---------- MATERIALS PROVIDED
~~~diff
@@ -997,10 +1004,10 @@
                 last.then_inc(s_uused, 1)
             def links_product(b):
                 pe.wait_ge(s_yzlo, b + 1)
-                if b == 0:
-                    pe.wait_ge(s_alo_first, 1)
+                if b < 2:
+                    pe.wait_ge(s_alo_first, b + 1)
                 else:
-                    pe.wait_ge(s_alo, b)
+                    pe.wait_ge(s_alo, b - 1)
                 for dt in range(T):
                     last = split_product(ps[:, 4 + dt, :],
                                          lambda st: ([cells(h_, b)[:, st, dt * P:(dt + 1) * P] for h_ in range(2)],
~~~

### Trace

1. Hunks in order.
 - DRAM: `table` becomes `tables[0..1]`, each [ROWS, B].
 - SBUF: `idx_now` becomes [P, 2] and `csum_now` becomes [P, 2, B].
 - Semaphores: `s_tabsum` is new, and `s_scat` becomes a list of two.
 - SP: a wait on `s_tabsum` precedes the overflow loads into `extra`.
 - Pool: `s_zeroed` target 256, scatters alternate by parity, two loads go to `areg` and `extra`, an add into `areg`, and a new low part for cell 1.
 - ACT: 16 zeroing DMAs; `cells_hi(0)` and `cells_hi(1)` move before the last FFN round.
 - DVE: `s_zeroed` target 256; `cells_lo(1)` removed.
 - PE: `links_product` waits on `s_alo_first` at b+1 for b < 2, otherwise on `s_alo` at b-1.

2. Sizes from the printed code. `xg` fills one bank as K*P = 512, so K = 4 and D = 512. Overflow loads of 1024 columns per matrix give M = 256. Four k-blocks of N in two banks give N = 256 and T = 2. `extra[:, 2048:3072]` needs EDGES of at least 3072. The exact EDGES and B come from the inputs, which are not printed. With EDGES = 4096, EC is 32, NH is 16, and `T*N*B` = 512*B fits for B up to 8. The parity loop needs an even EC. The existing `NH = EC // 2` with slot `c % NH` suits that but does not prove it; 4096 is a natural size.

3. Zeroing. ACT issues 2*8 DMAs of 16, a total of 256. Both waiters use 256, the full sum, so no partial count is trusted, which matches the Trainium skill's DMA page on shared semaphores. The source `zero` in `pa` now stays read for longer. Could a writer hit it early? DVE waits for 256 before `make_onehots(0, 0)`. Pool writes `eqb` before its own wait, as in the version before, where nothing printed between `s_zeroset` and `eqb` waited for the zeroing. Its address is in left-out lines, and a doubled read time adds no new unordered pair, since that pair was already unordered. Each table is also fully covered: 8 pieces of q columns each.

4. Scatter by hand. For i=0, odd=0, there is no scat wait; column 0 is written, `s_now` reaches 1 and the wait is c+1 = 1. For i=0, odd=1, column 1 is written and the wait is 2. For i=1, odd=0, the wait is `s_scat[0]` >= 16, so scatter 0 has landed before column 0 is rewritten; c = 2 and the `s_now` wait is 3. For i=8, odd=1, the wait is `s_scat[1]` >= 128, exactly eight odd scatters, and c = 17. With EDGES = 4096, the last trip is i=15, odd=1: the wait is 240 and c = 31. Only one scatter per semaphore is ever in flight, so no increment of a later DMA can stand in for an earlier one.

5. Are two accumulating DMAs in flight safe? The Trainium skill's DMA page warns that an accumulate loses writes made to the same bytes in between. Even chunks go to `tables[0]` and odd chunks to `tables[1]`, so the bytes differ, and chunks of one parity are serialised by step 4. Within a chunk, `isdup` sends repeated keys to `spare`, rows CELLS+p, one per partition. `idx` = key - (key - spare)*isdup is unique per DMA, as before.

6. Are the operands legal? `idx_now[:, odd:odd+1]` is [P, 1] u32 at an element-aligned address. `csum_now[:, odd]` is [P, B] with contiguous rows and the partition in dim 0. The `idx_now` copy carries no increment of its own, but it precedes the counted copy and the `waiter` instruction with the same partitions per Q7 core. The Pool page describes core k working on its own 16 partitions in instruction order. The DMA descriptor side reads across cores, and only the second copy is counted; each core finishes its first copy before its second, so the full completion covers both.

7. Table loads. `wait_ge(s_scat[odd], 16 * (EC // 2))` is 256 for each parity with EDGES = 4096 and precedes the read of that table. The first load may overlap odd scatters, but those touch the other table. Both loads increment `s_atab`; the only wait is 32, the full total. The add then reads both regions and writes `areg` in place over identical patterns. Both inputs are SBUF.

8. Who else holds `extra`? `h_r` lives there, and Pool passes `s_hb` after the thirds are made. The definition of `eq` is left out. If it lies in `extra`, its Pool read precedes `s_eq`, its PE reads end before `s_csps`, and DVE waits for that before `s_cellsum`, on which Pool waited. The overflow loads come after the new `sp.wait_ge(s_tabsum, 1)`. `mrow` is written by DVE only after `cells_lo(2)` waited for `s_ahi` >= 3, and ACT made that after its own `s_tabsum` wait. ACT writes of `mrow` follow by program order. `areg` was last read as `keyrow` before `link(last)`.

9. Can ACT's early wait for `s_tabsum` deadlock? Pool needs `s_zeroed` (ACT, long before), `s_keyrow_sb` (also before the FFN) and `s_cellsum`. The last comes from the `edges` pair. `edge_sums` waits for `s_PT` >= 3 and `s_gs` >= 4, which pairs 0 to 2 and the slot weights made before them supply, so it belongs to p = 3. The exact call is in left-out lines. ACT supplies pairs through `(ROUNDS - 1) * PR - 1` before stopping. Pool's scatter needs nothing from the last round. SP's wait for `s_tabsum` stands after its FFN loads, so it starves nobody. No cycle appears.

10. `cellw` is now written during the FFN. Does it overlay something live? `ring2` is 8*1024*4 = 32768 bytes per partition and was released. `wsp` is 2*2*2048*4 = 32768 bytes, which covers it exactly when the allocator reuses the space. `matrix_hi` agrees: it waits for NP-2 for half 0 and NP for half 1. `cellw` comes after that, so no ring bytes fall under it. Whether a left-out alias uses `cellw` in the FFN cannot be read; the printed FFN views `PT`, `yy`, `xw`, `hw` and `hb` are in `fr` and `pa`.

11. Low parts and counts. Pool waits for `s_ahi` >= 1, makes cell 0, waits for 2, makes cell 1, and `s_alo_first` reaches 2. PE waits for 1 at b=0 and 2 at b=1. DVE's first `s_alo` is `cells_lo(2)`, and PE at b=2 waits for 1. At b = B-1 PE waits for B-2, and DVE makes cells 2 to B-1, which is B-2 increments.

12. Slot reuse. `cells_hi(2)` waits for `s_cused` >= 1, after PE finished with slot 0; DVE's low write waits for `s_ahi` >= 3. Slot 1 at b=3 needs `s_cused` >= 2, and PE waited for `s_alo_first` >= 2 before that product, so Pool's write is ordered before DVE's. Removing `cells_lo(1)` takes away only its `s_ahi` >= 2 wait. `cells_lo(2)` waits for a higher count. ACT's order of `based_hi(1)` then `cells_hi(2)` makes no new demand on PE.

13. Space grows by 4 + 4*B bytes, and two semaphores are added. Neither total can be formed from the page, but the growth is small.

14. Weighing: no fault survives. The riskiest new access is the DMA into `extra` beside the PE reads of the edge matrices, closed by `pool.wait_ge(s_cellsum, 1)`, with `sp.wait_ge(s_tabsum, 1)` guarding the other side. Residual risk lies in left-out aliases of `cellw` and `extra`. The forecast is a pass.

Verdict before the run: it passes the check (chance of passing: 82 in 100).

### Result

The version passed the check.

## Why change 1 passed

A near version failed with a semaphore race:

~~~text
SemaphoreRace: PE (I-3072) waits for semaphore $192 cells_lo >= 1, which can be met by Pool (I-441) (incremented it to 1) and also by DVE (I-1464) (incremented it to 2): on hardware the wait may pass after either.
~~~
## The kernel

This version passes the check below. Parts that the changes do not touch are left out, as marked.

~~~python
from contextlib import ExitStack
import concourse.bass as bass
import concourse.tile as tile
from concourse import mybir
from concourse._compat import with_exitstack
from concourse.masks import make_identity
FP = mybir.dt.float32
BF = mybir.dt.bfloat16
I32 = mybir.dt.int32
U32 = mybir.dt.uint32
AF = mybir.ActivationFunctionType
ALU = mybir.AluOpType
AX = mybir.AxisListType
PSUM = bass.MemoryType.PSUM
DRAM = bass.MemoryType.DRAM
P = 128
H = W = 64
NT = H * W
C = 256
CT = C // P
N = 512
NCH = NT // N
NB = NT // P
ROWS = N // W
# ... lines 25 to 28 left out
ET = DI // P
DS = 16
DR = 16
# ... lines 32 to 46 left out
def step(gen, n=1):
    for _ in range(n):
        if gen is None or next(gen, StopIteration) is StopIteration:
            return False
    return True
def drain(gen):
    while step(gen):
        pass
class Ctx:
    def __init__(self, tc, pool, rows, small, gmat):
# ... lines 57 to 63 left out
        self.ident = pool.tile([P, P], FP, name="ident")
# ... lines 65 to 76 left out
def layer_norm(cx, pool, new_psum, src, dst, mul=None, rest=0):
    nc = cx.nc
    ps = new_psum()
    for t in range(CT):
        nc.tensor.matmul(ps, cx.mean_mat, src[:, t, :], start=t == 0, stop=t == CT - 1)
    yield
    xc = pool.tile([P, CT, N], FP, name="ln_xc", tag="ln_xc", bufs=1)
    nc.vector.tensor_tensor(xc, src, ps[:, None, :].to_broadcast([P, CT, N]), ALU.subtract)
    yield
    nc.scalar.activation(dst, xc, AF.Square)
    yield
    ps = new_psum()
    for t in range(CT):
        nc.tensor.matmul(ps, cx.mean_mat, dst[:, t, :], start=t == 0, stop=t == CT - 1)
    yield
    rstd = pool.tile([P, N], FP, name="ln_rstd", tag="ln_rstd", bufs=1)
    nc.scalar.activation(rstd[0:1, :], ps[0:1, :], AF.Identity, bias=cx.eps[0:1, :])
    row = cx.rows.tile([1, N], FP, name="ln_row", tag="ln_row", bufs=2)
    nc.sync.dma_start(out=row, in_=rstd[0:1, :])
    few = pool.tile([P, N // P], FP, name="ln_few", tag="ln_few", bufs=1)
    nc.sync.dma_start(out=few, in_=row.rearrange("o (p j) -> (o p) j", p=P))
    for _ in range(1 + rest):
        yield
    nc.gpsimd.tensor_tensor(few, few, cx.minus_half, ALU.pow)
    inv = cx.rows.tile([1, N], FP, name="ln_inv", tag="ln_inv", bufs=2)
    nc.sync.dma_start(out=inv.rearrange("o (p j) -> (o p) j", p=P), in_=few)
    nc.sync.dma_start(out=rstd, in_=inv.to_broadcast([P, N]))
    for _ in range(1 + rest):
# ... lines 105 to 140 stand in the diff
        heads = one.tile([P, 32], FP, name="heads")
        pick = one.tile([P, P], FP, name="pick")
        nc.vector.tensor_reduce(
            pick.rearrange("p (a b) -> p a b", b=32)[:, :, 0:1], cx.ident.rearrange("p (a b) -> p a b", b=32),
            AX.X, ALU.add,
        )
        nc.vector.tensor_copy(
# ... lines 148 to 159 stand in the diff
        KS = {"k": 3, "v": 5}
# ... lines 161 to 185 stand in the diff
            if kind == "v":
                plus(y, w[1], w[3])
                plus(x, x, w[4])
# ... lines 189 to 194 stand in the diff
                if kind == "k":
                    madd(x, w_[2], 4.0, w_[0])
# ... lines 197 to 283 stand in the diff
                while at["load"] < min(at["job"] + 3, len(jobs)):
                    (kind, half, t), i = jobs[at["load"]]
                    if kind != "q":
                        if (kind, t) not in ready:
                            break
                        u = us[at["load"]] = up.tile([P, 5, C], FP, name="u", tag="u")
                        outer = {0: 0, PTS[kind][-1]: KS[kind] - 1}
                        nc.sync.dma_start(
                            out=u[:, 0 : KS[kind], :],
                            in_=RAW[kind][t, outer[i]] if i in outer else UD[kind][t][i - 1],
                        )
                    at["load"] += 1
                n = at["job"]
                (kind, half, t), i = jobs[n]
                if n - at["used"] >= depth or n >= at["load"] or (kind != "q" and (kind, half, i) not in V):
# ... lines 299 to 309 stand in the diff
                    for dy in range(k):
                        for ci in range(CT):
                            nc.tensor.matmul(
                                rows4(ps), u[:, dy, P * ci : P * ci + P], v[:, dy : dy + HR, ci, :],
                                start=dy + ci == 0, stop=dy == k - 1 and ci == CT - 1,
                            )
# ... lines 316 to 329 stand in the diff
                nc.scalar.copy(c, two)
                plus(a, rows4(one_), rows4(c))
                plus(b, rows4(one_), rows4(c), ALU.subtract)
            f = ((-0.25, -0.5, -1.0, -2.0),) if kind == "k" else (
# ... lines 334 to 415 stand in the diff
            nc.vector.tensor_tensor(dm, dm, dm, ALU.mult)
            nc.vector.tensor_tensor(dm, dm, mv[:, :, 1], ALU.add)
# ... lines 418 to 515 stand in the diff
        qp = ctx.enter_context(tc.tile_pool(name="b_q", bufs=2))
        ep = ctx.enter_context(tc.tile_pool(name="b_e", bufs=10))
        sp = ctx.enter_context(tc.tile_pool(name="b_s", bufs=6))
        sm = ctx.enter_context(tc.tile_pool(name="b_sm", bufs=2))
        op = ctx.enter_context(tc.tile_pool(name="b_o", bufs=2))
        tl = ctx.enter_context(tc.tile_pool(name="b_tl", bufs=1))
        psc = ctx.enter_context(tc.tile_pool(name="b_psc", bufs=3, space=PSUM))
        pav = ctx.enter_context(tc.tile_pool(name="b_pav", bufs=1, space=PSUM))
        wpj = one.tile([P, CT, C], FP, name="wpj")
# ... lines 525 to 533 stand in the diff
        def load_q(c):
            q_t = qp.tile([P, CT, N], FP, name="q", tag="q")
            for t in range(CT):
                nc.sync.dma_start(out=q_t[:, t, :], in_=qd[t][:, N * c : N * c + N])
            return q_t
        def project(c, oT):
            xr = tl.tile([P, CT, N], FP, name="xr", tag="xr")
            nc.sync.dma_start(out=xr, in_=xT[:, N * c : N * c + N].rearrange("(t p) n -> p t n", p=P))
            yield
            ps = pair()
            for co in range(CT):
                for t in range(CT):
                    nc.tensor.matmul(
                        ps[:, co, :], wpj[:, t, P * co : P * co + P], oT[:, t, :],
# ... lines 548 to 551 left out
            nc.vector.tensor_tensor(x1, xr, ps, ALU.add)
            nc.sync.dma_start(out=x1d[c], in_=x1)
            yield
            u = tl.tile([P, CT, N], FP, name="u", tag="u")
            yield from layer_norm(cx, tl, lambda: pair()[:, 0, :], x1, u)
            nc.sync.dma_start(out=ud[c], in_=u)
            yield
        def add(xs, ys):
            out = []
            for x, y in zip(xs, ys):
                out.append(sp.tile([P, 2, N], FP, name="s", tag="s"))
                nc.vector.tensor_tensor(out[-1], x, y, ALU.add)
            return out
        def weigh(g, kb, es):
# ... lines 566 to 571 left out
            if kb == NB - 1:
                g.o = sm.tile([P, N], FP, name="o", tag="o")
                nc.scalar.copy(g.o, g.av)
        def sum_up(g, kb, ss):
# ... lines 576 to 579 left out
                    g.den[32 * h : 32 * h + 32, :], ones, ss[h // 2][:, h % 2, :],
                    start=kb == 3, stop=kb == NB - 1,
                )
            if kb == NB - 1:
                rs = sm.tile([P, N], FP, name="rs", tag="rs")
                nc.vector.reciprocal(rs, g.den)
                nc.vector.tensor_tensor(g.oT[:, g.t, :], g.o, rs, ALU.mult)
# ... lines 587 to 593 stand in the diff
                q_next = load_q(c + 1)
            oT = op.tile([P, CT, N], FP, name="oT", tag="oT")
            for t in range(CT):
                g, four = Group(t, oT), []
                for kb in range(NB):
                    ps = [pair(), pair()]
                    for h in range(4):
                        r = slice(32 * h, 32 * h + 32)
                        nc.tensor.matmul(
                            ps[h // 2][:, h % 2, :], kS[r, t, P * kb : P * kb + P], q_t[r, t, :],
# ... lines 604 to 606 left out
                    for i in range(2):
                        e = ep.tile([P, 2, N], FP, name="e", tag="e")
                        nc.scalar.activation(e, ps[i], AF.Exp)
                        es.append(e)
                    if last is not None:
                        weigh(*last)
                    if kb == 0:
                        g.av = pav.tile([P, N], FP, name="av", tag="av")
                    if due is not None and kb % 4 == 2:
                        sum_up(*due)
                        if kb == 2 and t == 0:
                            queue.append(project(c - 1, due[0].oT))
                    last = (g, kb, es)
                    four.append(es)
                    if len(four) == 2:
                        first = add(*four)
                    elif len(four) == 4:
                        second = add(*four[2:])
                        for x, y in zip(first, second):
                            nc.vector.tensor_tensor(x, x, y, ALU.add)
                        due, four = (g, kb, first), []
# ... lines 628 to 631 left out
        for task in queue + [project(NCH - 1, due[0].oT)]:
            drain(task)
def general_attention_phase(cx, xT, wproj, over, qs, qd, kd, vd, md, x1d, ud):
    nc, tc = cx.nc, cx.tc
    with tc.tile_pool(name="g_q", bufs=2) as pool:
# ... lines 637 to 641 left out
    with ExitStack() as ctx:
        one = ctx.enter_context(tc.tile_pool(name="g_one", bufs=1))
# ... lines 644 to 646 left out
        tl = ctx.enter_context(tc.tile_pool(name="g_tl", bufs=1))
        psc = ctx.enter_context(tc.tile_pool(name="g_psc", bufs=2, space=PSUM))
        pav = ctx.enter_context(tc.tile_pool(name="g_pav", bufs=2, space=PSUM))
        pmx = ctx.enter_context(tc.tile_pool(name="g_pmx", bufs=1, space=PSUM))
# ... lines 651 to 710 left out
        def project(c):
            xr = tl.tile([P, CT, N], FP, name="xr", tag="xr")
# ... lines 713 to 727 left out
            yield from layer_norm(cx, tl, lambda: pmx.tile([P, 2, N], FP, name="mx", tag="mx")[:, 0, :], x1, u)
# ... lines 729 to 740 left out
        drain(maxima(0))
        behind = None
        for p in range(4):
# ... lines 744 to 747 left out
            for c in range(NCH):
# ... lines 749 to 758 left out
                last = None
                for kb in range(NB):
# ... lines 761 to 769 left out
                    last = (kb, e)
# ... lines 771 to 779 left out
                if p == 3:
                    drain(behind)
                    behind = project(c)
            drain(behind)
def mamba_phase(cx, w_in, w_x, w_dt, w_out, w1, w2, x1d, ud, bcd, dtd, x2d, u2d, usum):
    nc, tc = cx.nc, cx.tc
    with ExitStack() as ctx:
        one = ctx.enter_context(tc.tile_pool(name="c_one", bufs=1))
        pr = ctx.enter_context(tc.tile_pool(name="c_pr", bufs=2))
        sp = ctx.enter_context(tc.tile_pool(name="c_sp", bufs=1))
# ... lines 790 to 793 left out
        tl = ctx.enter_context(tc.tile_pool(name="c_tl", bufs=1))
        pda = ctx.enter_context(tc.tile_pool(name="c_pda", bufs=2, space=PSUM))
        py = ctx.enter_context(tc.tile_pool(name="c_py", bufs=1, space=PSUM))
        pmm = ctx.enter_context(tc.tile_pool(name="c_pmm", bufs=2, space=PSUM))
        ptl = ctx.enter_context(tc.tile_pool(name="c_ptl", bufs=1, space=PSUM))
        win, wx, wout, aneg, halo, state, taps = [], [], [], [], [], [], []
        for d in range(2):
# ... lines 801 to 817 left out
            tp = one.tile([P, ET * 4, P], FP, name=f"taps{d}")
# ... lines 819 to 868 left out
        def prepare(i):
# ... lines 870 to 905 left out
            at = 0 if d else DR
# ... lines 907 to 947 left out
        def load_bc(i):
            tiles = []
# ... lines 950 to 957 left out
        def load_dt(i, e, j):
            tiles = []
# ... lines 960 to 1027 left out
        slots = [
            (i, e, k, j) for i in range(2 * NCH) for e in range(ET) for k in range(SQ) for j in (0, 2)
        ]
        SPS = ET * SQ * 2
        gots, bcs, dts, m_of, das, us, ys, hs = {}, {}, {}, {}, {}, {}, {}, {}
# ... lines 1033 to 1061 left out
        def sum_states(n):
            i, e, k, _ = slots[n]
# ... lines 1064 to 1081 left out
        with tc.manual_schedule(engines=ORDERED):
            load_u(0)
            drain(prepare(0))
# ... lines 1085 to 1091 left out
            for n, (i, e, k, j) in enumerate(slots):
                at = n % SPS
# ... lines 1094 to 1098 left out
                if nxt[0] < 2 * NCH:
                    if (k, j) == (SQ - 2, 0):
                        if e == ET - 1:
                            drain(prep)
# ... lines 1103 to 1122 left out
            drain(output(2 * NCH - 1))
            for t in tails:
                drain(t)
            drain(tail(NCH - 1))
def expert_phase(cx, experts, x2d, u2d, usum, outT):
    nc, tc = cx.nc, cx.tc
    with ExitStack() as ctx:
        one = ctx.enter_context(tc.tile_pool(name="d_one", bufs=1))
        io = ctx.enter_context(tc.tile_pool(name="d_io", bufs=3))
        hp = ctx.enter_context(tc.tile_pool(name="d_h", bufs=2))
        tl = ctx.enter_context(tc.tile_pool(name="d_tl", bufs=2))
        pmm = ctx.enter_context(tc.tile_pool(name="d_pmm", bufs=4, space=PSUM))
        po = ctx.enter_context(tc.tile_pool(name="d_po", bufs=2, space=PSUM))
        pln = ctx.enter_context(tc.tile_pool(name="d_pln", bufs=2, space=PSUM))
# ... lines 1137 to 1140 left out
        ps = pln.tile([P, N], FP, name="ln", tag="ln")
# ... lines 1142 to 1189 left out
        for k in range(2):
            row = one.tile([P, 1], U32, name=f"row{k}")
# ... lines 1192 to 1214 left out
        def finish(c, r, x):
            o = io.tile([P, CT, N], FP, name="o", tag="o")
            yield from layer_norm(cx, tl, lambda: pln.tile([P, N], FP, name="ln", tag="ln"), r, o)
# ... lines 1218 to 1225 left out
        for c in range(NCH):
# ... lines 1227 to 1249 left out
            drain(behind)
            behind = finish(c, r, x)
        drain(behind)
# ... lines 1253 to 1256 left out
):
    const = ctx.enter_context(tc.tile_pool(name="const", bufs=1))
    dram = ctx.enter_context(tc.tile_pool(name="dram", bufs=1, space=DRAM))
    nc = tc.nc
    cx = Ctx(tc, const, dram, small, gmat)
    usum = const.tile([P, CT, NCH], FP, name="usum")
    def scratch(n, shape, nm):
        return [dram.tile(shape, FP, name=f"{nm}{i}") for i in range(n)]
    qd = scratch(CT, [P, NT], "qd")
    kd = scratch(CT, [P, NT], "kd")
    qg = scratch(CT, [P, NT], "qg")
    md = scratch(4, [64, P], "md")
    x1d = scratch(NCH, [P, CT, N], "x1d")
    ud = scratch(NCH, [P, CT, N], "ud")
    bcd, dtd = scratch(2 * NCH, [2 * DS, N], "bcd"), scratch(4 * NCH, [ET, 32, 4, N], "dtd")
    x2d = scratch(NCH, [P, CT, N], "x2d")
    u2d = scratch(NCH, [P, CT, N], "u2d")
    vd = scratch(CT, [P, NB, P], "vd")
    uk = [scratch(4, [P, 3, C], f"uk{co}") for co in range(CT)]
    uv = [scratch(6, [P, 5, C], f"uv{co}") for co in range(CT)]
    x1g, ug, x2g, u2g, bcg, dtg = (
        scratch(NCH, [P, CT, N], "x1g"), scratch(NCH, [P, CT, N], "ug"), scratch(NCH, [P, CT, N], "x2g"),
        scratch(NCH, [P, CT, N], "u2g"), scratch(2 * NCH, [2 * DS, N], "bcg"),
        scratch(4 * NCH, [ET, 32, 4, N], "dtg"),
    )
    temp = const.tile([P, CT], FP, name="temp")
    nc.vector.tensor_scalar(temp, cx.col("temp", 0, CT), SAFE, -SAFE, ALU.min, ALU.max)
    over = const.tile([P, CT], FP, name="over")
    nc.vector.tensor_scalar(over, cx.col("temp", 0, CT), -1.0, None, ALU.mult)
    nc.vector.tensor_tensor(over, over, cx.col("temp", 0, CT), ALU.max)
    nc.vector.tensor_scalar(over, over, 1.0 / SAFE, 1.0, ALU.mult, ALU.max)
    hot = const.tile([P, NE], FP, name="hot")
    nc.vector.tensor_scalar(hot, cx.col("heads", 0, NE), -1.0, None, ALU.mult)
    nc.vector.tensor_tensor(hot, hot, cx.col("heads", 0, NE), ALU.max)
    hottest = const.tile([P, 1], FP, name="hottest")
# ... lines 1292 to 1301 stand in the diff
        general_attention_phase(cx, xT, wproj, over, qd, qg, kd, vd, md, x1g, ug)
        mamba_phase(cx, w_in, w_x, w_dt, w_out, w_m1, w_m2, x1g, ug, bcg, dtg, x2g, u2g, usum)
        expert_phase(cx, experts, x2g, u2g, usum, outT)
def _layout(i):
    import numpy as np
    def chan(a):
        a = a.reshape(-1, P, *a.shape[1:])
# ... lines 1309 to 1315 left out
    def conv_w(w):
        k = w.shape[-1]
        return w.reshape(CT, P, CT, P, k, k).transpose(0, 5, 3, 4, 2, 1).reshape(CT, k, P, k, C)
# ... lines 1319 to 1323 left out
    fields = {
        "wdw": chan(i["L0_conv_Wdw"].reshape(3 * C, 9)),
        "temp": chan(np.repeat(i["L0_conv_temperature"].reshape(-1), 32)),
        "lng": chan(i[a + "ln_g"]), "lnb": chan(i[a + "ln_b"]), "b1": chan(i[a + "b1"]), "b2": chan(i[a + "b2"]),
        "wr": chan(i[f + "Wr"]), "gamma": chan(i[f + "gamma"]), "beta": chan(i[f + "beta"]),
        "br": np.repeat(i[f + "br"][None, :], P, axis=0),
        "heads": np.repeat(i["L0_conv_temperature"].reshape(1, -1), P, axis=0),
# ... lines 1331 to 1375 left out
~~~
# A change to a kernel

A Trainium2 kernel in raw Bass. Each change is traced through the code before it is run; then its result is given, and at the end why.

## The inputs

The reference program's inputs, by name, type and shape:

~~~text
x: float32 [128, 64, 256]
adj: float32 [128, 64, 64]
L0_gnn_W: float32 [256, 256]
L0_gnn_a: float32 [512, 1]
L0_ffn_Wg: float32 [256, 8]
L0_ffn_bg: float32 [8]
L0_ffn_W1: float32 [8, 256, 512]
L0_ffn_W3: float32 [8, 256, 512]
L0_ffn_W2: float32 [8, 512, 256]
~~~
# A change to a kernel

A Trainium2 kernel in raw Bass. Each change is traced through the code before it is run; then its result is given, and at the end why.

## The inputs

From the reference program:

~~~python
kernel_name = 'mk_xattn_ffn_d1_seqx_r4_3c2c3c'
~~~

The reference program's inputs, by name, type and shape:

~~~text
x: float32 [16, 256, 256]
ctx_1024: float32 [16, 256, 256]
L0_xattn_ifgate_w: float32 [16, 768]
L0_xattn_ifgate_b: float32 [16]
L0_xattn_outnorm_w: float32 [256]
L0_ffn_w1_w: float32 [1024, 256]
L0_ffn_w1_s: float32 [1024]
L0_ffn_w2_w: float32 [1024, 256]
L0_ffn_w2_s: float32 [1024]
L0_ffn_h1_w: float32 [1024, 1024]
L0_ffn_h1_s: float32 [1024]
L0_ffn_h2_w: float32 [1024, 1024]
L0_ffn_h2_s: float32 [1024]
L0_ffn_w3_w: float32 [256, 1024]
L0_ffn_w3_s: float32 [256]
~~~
--------------------
§ **WHAT TO WORK ON**
Return each line of the data above that includes the word "tables".

§ **COMPLETED EXERCISE**
 - DRAM: `table` becomes `tables[0..1]`, each [ROWS, B].
5. Are two accumulating DMAs in flight safe? The Trainium skill's DMA page warns that an accumulate loses writes made to the same bytes in between. Even chunks go to `tables[0]` and odd chunks to `tables[1]`, so the bytes differ, and chunks of one parity are serialised by step 4. Within a chunk, `isdup` sends repeated keys to `spare`, rows CELLS+p, one per partition. `idx` = key - (key - spare)*isdup is unique per DMA, as before.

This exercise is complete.